This has nothing to do with SNO-T sextants or adjusting.

The question was: how do you properly CHECK perpendicularity
of the index mirror to the sextant frame.

this check on his/her sextant
(and nobody replied, which is surprising).

There are several versions of this check.
The simplest one and most common one says:
look into your index mirror so that you see a part of the arc
directly
and another part of the same arc reflected in the mirror.
If everything is OK, you see the arc as a straight continuation
of its reflected image.

But whether this is so or not, DEPENDS on the angle of your
sight
with respect to the plane of the sextant frame!
I just cannot believe that nobody has noticed this.

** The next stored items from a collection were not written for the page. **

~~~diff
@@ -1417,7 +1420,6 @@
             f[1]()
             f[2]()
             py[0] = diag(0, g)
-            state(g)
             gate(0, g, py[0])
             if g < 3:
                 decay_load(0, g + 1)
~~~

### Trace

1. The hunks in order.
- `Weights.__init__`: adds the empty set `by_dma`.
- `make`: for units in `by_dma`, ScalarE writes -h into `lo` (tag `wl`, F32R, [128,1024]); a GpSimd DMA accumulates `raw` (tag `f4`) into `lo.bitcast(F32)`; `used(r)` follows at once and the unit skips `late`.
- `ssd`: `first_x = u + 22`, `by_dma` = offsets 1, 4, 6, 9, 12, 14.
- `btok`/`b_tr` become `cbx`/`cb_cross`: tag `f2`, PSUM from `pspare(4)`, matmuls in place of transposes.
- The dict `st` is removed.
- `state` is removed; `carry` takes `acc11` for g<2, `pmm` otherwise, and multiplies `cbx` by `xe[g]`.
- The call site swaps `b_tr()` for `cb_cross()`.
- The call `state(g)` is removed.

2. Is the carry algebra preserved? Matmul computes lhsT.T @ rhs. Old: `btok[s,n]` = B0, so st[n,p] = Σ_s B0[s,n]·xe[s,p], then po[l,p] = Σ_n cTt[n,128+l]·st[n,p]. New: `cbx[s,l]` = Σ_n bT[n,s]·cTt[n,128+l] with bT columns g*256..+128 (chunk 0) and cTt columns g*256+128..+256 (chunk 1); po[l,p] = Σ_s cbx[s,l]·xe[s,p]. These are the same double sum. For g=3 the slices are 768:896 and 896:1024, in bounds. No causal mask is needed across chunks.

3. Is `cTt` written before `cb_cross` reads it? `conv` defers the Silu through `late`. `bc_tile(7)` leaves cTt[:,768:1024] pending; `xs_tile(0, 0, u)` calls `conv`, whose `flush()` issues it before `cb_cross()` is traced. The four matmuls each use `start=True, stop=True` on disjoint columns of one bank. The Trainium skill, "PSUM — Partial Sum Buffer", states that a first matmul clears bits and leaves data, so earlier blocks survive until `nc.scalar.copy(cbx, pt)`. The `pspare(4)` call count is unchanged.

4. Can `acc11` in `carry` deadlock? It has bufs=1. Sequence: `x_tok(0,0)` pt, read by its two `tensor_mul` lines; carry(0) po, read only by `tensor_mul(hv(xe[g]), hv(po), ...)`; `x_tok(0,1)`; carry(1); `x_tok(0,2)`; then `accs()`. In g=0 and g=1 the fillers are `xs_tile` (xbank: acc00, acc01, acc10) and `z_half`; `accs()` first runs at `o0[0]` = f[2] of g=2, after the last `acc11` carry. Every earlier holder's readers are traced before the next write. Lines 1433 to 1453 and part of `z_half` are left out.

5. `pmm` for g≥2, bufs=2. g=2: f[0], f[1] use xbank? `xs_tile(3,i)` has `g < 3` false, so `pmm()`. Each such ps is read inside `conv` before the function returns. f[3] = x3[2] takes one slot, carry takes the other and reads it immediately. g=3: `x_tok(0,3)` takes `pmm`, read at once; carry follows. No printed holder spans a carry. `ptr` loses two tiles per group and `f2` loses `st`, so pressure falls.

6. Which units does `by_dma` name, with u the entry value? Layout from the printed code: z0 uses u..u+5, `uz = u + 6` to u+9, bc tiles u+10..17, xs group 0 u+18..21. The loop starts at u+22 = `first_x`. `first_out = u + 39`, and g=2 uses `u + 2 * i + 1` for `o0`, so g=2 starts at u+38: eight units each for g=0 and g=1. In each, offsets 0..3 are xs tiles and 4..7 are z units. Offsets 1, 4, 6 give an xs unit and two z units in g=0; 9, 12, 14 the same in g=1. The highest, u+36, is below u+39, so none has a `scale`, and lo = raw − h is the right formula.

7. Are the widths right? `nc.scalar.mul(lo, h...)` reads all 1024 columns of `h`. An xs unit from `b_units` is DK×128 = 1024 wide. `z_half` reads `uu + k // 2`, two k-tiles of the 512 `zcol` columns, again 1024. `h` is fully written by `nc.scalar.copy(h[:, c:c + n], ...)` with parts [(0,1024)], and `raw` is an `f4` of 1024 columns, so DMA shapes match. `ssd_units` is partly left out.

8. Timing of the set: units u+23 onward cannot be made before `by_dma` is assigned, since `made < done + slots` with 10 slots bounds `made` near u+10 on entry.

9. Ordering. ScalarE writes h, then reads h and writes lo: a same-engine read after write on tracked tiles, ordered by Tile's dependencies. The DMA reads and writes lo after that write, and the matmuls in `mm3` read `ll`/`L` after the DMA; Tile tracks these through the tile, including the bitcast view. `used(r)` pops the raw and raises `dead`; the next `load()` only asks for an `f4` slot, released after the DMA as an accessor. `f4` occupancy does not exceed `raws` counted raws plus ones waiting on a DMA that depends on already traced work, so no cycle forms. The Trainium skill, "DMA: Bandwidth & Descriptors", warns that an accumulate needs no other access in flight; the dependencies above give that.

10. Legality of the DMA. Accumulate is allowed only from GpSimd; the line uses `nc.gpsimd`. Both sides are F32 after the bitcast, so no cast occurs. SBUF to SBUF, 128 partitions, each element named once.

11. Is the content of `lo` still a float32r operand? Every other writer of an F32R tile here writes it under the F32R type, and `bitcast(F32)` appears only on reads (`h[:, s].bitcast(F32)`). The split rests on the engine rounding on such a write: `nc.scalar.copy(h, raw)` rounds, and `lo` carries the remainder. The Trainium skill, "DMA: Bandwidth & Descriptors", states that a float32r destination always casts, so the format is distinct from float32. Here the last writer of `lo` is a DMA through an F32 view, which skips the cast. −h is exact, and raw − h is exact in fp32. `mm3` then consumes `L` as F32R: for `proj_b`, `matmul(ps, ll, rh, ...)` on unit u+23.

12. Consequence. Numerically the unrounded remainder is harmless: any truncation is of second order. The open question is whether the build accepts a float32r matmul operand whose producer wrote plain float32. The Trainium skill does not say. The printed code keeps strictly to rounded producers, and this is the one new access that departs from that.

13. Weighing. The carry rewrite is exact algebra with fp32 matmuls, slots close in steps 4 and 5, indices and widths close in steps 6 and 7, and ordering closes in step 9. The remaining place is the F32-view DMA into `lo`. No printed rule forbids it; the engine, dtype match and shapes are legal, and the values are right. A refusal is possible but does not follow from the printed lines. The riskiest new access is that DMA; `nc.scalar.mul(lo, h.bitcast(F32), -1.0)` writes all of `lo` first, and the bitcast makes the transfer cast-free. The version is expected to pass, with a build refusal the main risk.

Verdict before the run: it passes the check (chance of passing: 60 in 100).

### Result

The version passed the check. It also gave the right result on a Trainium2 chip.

In other words: you can move your eye (or the sextant) so that
the point, where the direct and reflected images of the arc meet,
moves along the right vertical edge of the index mirror.
You cannot get a match of these arcs at every point of this
vertical edge. Either they match at the lower point of the edge of the
mirror,
or in the upper point of this edge  or somewhere in the middle.
But never everywhere.

This does not depend on the particular sextant.
Every sextant with sufficiently large mirrors will
behave like this (and this can be shown mathematically).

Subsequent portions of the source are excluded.